Stored items from a collection:
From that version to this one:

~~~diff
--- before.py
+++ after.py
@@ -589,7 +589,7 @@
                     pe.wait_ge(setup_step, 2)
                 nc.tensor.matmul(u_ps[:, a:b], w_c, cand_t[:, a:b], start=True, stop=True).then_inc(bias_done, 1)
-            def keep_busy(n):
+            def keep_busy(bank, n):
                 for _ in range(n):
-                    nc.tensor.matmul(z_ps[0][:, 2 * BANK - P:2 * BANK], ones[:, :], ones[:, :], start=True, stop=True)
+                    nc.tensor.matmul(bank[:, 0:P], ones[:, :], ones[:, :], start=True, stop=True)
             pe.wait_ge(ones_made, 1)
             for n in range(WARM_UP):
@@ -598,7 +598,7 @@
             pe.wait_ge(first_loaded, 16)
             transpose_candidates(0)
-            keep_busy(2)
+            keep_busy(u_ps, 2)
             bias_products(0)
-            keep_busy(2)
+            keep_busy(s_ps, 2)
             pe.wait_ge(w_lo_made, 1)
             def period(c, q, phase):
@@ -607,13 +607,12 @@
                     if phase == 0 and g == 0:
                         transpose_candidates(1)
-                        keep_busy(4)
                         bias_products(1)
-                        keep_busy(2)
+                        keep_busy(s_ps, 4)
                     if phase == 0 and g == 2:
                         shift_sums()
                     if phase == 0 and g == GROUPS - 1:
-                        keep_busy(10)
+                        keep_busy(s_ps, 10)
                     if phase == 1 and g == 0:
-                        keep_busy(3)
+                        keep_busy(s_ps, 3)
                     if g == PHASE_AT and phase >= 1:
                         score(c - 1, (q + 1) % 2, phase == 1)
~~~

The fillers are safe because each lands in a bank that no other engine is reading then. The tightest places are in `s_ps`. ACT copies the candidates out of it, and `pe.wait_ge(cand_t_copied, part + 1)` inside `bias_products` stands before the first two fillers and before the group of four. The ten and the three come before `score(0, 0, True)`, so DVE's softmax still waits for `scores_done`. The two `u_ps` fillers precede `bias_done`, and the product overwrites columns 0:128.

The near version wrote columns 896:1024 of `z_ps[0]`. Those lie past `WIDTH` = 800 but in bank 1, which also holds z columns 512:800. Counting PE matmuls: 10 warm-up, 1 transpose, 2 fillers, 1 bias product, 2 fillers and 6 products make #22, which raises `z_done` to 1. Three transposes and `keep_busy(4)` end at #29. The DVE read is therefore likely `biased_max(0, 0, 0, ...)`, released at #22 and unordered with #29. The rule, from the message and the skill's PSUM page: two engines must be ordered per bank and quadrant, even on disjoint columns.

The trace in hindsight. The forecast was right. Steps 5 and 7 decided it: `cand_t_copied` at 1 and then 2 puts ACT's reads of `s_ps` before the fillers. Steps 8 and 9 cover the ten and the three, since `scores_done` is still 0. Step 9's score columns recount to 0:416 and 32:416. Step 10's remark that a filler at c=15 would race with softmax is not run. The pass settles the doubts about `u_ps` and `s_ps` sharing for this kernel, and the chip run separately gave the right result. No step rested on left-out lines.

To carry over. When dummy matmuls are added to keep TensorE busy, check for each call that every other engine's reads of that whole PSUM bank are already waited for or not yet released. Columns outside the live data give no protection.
...
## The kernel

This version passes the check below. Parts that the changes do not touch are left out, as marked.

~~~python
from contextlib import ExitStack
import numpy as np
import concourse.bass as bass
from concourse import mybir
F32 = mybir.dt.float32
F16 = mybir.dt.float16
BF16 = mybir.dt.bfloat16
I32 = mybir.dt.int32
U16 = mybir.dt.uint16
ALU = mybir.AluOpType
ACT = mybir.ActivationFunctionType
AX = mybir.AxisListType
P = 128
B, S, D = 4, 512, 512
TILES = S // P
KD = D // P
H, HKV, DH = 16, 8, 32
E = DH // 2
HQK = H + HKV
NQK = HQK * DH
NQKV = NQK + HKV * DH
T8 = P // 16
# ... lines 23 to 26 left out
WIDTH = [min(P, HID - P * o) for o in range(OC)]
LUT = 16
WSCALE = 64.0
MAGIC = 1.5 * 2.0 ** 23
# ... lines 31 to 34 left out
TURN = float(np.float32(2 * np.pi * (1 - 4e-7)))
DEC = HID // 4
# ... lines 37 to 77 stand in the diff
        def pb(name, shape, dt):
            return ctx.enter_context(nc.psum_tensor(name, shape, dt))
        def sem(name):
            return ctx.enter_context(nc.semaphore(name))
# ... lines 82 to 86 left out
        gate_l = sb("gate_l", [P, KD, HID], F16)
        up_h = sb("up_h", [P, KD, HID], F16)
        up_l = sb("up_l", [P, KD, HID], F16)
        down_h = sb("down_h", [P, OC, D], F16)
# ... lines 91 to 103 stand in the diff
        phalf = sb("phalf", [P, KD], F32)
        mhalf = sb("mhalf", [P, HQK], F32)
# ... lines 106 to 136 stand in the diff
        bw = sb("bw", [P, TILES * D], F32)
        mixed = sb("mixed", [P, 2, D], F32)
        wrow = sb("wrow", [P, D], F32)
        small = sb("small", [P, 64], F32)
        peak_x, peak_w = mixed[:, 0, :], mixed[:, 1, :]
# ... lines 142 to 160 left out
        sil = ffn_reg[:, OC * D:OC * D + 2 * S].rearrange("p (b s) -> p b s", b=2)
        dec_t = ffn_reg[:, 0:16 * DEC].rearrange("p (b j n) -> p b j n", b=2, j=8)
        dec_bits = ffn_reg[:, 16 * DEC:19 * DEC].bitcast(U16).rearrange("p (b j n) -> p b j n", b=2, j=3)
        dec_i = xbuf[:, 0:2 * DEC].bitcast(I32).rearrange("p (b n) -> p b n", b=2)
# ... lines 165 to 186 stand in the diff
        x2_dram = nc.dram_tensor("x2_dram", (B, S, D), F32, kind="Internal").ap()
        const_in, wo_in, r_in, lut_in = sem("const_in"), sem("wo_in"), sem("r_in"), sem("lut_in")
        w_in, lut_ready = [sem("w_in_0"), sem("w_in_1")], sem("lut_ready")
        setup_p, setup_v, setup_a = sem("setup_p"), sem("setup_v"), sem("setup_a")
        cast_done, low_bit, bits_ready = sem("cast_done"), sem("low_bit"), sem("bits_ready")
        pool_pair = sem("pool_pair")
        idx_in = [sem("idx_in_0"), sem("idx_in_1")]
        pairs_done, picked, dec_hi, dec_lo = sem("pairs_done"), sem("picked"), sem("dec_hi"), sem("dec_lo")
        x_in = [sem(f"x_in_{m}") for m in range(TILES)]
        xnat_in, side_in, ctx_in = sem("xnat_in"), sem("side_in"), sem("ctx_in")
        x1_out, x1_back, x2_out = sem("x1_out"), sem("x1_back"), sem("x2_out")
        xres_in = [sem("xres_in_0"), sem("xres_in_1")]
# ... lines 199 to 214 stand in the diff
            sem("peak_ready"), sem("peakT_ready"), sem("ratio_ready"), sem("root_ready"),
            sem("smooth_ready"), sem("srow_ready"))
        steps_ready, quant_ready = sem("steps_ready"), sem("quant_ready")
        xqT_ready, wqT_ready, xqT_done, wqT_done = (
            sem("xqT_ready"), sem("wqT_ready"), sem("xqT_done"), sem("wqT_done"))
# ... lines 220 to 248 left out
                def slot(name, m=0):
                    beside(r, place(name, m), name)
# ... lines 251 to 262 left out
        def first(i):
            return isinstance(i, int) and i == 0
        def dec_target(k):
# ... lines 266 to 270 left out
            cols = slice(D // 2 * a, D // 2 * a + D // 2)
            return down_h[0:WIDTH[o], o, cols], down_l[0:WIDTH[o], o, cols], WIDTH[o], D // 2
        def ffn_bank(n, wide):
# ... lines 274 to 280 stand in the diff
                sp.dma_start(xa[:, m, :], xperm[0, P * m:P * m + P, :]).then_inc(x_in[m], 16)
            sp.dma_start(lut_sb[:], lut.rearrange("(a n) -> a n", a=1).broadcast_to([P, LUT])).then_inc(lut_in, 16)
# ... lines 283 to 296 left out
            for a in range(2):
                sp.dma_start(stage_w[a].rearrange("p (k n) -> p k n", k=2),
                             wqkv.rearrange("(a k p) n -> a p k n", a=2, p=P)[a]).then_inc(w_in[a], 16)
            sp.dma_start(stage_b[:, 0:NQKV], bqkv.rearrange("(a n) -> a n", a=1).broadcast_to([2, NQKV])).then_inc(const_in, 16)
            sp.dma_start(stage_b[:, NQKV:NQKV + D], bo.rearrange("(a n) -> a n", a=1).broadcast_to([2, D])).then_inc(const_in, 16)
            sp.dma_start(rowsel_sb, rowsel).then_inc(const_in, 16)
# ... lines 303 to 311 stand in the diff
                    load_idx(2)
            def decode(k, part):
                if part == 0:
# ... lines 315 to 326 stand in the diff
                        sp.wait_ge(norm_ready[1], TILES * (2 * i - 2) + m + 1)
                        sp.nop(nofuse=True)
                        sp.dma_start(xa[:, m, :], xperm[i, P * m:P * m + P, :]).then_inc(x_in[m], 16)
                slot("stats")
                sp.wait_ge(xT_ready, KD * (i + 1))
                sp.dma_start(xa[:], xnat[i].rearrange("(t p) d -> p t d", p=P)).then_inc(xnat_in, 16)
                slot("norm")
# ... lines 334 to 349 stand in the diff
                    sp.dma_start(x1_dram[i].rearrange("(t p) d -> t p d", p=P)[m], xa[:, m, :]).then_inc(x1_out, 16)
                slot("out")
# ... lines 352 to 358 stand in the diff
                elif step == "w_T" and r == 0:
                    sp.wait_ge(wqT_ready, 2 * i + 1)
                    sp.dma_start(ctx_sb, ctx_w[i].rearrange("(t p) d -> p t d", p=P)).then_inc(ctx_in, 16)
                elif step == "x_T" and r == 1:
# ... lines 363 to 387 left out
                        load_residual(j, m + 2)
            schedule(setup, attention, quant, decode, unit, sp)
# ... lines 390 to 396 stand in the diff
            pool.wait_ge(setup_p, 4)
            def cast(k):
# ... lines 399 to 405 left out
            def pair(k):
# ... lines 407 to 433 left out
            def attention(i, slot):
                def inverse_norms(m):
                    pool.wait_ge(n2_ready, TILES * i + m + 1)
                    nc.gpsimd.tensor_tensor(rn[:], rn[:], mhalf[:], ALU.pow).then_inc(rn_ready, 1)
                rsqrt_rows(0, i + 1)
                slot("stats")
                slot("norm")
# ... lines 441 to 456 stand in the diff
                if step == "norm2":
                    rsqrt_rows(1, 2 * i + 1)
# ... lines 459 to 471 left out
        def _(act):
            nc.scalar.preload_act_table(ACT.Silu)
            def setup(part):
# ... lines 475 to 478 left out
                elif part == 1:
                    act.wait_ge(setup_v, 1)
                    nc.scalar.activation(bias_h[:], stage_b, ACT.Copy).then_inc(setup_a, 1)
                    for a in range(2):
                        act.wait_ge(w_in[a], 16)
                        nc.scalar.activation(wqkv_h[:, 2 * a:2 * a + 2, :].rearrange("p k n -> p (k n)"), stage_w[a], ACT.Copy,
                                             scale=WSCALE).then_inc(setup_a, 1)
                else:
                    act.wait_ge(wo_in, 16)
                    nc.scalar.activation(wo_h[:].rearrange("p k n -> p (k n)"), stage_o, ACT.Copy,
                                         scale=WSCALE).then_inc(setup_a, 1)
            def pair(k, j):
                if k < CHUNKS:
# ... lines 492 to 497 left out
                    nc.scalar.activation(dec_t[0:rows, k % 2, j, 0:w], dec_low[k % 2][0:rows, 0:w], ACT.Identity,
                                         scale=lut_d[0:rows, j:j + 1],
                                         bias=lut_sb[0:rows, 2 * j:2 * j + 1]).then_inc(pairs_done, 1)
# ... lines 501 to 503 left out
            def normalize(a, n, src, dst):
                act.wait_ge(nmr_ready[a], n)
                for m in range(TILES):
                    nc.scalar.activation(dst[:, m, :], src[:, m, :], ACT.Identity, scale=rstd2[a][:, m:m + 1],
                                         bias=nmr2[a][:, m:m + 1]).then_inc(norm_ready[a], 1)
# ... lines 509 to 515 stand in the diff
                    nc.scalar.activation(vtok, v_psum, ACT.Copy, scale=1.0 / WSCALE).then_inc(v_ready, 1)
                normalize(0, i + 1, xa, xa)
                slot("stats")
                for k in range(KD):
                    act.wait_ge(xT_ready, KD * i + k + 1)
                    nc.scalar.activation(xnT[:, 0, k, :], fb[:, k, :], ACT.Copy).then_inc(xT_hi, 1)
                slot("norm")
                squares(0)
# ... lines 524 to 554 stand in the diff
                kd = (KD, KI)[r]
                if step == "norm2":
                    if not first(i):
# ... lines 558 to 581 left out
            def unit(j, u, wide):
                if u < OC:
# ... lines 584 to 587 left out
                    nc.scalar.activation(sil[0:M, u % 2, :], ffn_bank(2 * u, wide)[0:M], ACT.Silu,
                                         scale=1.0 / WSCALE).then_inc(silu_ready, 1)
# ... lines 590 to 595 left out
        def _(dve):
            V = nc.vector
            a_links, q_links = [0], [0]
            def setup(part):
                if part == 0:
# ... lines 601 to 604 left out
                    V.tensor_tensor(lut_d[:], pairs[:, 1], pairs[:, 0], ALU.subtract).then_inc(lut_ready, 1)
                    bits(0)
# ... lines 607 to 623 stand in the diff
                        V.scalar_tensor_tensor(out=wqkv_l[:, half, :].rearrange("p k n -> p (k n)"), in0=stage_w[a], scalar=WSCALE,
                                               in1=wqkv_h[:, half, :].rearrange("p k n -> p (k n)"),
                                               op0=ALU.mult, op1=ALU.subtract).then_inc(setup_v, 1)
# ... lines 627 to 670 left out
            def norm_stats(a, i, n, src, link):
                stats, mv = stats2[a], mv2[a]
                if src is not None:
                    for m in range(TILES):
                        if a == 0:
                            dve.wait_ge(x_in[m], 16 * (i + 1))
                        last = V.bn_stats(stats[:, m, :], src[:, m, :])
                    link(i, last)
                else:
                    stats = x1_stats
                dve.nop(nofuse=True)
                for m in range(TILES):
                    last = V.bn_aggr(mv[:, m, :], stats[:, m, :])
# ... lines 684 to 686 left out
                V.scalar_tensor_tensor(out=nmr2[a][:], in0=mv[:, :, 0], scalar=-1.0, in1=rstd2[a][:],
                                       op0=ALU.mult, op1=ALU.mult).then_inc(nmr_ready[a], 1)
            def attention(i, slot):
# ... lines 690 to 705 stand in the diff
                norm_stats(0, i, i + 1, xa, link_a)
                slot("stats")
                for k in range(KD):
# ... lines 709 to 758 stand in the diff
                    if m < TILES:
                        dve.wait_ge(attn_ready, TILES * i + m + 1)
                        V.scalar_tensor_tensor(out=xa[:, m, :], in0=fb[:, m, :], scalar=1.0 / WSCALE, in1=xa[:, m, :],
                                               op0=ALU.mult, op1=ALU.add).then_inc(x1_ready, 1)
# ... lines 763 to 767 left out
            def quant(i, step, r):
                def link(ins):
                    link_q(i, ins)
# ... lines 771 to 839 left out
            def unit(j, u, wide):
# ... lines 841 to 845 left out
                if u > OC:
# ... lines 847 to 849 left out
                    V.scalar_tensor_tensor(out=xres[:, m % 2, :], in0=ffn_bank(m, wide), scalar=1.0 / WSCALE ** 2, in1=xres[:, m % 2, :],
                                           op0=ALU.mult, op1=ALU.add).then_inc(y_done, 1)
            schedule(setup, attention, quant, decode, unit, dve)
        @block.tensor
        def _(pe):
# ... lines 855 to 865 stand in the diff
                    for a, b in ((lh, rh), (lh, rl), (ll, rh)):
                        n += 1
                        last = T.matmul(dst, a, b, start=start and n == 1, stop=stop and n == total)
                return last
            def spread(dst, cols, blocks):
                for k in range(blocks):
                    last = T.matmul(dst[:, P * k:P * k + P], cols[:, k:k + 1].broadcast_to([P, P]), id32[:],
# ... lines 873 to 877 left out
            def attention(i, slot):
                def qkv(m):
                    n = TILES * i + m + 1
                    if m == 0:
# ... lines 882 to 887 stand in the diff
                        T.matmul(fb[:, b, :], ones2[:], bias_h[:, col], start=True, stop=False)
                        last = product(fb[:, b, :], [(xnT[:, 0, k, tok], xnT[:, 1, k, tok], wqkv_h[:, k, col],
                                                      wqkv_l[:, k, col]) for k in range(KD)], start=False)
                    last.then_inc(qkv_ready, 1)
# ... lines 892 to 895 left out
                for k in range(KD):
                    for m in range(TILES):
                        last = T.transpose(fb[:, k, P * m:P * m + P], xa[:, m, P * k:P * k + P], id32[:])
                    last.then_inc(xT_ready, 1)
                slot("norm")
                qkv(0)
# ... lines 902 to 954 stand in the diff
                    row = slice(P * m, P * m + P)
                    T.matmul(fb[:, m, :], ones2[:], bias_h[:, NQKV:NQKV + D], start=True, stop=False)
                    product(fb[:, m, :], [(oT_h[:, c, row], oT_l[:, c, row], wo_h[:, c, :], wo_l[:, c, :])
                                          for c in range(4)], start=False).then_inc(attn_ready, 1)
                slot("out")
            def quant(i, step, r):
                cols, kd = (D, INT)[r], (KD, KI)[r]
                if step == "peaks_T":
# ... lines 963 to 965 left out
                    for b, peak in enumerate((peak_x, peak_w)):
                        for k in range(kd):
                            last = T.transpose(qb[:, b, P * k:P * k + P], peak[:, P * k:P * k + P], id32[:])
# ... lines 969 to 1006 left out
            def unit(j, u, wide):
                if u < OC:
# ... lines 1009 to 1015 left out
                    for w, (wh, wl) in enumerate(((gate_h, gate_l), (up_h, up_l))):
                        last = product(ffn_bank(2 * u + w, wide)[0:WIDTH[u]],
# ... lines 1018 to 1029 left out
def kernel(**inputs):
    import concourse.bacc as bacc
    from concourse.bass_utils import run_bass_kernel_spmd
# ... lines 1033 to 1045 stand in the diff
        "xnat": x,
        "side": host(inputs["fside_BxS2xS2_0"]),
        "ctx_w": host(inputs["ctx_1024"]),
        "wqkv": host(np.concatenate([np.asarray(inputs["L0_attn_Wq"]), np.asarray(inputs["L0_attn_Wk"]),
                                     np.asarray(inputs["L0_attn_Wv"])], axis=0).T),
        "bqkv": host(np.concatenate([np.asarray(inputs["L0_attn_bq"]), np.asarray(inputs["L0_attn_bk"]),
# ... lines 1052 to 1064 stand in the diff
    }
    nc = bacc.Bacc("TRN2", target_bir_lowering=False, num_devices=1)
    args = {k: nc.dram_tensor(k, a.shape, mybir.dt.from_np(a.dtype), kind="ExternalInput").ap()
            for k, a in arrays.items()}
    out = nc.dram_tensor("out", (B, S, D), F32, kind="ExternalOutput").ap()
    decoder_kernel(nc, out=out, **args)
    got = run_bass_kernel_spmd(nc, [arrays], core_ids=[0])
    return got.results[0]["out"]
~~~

**What you have to do**. Please give back, exactly as it stands above, the stretch from the line with "TURN = float(np.float32(2" through the line with "[P, HQK], F32)", and no line outside it.

**Response below**.
TURN = float(np.float32(2 * np.pi * (1 - 4e-7)))
DEC = HID // 4
# ... lines 37 to 77 stand in the diff
        def pb(name, shape, dt):
            return ctx.enter_context(nc.psum_tensor(name, shape, dt))
        def sem(name):
            return ctx.enter_context(nc.semaphore(name))
# ... lines 82 to 86 left out
        gate_l = sb("gate_l", [P, KD, HID], F16)
        up_h = sb("up_h", [P, KD, HID], F16)
        up_l = sb("up_l", [P, KD, HID], F16)
        down_h = sb("down_h", [P, OC, D], F16)
# ... lines 91 to 103 stand in the diff
        phalf = sb("phalf", [P, KD], F32)
        mhalf = sb("mhalf", [P, HQK], F32)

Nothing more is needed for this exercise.